Compliance Management, Privacy

Representatives question FBI and point out fallacies during default encryption hearing

If FBI Executive Assistant Director Amy Hess thought she'd skirt through the Committee on Oversight & Government Reform's hearing on encryption unchallenged, she was greatly mistaken.

The hearing, “Encryption Technology and Potential U.S. Policy Responses,” gave individuals on both sides of the default encryption debate an opportunity to provide their perspectives. And Hess, who along with Suffolk County, Mass. District Attorney Daniel Conley offered up the government's argument, got grilled. Already widely known to those who follow encryption proceedings, both Hess and Conley said encryption could hamper law enforcement's work. In this specific hearing, Conley spoke about encryption hindering investigations on criminals, terrorists and those who might take part in “upskirting,” or photos taken under a woman's skirt.

Meanwhile, on the other side, Kevin Bankston, policy director, America's Open Technology Institute; Jon Potter, president, Application Developers Alliance; and Matthew Blaze, associate professor, computer and information science, School of Engineering and Applied Science at the University of Pennsylvania, said backdoors being built into devices not only has grave implications for individuals' privacy, but could affect U.S. companies' economic interests around the world.

Both sides' perspectives have been well communicated for months, but this hearing allowed representatives to question these views. Ultimately, the representatives reamed the National Security Agency (NSA) and pushed Hess and Conley on their suggested solutions.

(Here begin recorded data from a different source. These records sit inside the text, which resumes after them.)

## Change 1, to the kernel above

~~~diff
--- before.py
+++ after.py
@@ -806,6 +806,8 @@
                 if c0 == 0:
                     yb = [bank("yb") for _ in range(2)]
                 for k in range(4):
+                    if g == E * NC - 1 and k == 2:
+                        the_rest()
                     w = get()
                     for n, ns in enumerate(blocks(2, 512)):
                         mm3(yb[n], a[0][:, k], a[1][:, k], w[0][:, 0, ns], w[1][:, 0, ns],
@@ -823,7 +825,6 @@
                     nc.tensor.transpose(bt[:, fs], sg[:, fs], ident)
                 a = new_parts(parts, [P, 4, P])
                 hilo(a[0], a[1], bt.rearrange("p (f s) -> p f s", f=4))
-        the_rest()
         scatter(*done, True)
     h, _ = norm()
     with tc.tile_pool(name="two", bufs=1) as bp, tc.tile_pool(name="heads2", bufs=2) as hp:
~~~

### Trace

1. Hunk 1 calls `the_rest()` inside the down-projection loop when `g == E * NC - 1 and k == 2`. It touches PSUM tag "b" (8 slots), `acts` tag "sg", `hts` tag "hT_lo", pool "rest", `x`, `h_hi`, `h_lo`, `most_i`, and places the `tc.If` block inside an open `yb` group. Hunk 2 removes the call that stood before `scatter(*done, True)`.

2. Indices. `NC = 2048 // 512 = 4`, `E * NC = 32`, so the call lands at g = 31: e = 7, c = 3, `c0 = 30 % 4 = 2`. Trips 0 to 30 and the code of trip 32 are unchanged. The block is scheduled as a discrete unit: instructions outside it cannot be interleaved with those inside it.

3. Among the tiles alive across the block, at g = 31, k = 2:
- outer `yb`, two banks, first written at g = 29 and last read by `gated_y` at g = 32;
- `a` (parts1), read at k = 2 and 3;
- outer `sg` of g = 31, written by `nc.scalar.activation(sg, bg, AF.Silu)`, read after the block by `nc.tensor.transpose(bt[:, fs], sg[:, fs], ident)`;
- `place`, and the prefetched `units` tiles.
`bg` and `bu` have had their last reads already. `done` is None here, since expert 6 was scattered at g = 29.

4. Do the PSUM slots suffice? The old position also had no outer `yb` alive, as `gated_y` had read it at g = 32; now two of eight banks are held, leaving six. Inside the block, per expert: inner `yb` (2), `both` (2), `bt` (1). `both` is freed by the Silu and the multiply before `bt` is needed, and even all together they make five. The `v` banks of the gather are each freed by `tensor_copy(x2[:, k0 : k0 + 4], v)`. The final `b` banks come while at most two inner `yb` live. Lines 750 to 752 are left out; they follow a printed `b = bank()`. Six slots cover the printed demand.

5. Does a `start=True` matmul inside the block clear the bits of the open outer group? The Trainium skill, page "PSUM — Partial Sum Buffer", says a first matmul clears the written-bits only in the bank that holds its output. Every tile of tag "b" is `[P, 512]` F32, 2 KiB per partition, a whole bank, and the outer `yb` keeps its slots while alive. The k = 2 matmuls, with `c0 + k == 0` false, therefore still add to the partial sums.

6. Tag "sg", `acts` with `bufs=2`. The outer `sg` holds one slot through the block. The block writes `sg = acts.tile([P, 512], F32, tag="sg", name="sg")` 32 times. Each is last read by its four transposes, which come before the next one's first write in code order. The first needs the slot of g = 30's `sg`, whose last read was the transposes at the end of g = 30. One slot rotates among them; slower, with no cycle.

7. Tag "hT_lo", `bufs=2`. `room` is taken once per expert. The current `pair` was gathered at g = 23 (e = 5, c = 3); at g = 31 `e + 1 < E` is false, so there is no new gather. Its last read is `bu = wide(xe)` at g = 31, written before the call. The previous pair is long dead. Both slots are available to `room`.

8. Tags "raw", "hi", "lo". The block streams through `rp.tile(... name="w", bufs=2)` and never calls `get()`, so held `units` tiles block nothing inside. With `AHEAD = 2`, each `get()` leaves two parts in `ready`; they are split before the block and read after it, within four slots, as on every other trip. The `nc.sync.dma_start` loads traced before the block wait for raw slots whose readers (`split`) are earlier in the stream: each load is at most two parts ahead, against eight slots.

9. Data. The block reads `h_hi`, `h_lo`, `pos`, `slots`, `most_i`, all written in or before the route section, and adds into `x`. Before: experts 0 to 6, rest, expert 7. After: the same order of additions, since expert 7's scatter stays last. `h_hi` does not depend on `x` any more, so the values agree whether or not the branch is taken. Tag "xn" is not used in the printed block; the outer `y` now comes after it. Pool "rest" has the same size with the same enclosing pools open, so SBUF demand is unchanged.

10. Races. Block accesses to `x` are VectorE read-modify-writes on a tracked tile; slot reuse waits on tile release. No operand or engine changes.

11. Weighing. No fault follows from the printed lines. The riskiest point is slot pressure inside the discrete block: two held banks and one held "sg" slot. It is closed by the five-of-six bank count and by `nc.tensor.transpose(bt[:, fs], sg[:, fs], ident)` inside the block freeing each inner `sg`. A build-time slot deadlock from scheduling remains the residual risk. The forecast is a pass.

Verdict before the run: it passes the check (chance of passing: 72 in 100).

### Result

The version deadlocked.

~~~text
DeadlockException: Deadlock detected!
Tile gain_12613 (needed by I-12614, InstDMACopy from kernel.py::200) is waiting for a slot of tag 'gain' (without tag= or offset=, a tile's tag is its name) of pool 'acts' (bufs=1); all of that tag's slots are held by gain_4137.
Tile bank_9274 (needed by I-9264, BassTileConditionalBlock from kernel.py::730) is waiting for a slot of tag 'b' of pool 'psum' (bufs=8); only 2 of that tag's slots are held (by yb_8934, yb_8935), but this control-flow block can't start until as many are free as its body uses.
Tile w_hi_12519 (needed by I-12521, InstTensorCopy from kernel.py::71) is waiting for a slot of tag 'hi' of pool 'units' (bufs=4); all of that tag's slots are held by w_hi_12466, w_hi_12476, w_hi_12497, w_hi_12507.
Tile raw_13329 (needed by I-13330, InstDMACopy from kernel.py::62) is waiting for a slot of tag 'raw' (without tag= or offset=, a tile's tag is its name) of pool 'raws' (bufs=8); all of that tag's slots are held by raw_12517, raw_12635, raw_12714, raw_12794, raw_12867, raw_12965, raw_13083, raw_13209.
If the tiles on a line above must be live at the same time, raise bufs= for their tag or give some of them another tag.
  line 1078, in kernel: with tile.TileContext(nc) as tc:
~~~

Conley, for instance, said technologists saying they cannot build a backdoor that would only allow well-meaning individuals in and malicious ones out could have implications on par with what could have happened if Former President John F. Kennedy said sending a man to the moon was impossible.

“There are a lot of great minds in the United States,” he said. “I'm trying to figure out a way to balance the interests here; it's not an either or situation.”

A tangible solution never came up in the conversation, but Hess suggested that solutions put on the frontend design would be more secure than something tacked onto the backend.

The committee members switched off questioning, with Rep. Jason Chaffetz at one point pushing Hess on whether encryption could, in fact, prevent crime and how the agency's dual perspectives don't entirely line up.

“I think the distinction comes from the idea that we are not supportive or in favor of encryption and that's not true; that's not accurate,” she said. “We actually want encryption it secures our networks; it obviously assists us in providing security and blocking the cyber threats.”

She said that in this situation, she wants a key, or multiple keys, to be provided, and that “nothing is secure” either physically or digitally in this society with or without a backdoor being built into a device.

Things eventually diverged into jabs at the FBI and NSA's past work. Chaffetz questioned Hess on the agency's use of geolocation data, for example, and Rep. Ted Lieu firmly defended Americans' privacy concerns, primarily toward Conley.

“To me, it's very simple to draw out the privacy balance when it comes to law enforcement and privacy: just follow the damn Constitution,” he said. “If you want to get this fixed, I suggest you write to the NSA, and the FBI should tell the NSA, stop violating our rights, and then maybe you'd have the public much more on the side of supporting some of what law enforcement is asking for.”

Perhaps most telling that no feasible solution was in sight was when Rep. Blake Farenthold asked the panel to raise their hands if they believed a technically secure backdoor could be built. No one raised a hand, not even Hess or Conley.